Boot any and all ISO images from USB drive #

I spent days looking for a way to boot any and all ISO images from a USB drive. I envisioned being able to simply copy any bootable CD or DVD (Windows installers, OS X boot discs, Linux Live CDs and recovery discs like Knoppix, etc) to a USB drive and boot it normally. Some of the possible solutions I found included:

The more robust solutions were generally quite tedious, and none of them worked for all ISO images, as explained here: Boot "any" ISO image or boot "all" ISO images.

Having recently stumbled upon a floppy drive emulator, I started looking for a USB CD/DVD drive emulator and finally found a way to boot any ISO image from USB drive: the iodd 2501 (newer Zalman models available - see update 5 below). It is a 2.5" SATA drive enclosure with an LED display to select the desired ISO image. Simply create a "_ISO" directory in the drive root and dump your ISO images inside. That's it! The enclosure also has a write protect switch and eSATA support.

The iodd 2501 has booted every ISO image I have thrown at it, on both PC and Mac hardware. When I first tried using the device, the LED would only report "NO-_ISO", despite having followed the instructions exactly. It turns out that formatting as FAT32 in OS X's Disk Utility was the problem; I simply used fat32format under Windows and the problem was solved (NTFS and exFAT are supported with a firmware upgrade).
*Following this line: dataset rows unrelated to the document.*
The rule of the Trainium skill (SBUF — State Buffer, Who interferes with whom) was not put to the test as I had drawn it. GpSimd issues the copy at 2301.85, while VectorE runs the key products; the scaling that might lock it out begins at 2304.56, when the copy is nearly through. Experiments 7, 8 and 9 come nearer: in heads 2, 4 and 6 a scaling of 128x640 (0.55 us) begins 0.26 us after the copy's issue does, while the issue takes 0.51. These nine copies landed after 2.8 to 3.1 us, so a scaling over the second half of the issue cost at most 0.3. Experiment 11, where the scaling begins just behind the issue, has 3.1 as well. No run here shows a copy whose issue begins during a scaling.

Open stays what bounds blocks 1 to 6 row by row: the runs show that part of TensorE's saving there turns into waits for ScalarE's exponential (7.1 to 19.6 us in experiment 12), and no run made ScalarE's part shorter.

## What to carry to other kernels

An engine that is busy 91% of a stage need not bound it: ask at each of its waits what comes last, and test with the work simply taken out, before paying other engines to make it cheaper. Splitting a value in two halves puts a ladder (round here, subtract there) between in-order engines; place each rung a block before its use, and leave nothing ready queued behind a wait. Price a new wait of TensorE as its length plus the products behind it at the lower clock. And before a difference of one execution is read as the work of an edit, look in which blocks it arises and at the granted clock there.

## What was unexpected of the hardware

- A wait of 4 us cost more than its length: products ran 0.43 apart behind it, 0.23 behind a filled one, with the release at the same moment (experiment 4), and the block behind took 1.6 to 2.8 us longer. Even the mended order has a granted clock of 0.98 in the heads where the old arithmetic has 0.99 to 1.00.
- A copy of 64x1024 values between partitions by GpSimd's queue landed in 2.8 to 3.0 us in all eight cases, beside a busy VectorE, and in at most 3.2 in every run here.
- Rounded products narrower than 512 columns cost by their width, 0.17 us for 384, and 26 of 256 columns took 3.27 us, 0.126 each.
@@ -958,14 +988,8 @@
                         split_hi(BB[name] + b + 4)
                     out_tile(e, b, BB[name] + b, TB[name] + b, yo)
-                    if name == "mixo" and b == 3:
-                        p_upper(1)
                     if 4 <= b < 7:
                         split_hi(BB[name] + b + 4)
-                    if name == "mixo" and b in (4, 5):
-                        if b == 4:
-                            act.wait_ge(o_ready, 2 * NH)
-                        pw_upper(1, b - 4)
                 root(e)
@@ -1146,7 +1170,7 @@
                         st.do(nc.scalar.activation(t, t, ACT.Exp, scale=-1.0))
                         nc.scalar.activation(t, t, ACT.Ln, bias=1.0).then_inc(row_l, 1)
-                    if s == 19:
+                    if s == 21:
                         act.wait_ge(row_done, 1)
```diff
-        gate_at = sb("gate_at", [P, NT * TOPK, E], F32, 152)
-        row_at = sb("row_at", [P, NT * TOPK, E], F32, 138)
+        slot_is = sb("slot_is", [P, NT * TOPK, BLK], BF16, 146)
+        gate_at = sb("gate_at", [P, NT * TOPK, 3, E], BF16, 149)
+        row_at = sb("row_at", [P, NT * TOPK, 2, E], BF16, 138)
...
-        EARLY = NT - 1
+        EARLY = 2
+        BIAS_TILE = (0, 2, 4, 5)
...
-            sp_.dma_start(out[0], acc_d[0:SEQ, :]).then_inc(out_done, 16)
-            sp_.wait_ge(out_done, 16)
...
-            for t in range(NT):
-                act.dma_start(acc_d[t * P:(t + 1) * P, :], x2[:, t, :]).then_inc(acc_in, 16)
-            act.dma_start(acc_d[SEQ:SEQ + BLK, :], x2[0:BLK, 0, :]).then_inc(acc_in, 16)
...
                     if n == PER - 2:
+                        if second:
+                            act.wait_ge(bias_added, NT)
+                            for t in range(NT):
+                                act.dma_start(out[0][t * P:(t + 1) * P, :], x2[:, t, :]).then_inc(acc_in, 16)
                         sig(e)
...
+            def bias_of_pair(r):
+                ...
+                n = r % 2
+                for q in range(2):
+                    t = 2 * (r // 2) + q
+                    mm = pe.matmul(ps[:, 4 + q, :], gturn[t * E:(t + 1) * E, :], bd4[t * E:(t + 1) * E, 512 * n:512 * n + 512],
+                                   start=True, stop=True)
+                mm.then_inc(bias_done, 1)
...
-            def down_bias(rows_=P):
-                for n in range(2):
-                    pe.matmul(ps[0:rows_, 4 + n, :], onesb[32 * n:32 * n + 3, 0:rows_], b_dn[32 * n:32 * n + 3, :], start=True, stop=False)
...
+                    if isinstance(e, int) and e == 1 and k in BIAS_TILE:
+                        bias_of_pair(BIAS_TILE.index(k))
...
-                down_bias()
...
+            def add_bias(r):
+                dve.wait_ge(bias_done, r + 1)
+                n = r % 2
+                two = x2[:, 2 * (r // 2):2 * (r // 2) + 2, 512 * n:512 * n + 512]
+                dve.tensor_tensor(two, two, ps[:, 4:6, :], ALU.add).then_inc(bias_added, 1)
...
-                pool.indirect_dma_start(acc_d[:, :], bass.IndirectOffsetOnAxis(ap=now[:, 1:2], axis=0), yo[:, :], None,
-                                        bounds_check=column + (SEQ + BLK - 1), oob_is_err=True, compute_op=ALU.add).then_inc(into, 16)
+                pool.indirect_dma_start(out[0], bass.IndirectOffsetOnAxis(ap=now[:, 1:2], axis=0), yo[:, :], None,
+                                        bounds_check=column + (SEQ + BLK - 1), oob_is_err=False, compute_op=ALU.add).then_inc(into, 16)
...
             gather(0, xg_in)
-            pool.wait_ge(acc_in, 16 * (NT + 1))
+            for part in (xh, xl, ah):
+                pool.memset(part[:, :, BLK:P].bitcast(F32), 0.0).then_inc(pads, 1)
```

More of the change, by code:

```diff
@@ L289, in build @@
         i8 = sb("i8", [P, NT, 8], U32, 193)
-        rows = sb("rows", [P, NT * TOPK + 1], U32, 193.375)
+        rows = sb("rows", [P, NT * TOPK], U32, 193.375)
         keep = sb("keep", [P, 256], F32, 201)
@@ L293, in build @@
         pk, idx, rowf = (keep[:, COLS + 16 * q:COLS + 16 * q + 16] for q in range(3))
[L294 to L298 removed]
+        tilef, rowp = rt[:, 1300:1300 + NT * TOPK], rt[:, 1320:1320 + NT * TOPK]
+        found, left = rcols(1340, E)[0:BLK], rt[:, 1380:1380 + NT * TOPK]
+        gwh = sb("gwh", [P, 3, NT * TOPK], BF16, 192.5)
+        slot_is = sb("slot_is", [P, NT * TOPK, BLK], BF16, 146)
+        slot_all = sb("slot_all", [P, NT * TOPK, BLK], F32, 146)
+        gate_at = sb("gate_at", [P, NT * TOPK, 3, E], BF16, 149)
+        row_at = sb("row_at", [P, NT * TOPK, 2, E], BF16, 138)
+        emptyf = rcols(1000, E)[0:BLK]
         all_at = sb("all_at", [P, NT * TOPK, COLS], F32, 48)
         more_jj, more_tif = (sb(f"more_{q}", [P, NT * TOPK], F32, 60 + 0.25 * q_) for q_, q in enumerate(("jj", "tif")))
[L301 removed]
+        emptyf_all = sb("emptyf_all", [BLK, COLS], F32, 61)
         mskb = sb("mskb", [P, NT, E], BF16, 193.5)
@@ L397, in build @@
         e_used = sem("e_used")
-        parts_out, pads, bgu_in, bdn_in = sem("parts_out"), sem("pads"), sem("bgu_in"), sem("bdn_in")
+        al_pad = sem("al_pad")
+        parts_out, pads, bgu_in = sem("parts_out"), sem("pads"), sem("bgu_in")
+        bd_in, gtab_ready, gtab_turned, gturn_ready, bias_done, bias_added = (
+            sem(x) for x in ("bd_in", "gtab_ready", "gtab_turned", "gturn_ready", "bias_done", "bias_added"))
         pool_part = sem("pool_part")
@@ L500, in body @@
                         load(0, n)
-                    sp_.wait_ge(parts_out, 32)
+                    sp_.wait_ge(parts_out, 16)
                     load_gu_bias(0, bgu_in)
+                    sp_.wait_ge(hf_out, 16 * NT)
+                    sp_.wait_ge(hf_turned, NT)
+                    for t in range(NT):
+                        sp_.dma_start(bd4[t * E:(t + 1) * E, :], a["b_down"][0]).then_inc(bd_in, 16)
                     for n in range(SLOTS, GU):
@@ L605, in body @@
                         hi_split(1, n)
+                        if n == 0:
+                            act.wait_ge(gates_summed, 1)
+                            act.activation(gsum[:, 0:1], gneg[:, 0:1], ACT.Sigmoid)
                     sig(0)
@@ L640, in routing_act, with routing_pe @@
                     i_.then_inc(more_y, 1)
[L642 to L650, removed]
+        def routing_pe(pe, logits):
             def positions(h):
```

I purchased mine from LinITX; they've got detailed instructions, videos, and great customer service.

UPDATES:

  1. John Rothlisberger wrote in to ask if ISO images can be changed on the fly during an install. After testing with a Windows XP Media Center Edition 2 disc set I am happy to report that they can.
  2. Curtis Reno has started a neat project to build an open source USB CD emulator using inexpensive components. Announcement | Fourm
  3. isostick is a similar CD emulator that uses microSD cards and a USB Flash drive adapter. Sadly, it only supports FAT32, though large ISO files can be split.
  4. Finally got around to updating the firmware on my original iodd 2501. Since the English support site is gone now, here are the necessary files and instructions in case anyone else needs them (current as of May 2013).
  5. Zalman (which took over iodd development) continues to improve the hardware, recently adding hardware encryption and more. Current models include the ZM-VE400, ZM-VE300, ZM-VE200 SE, and ZM-VE200.
  6. The only problem I've encountered with these virtual ODDs is booting some Dell models when a physical ODD is present; simply unplug the physical ODD to circumvent.
  7. iodd (branded now as IODD) is back in the game with a number of products including the diminutive IODD MINI.
  8. Ventoy "is an open source tool to create bootable USB drive for ISO/WIM/IMG/EFI files." Over 470 ISO images have been successfully tested, but OS X/macOS images are not supported.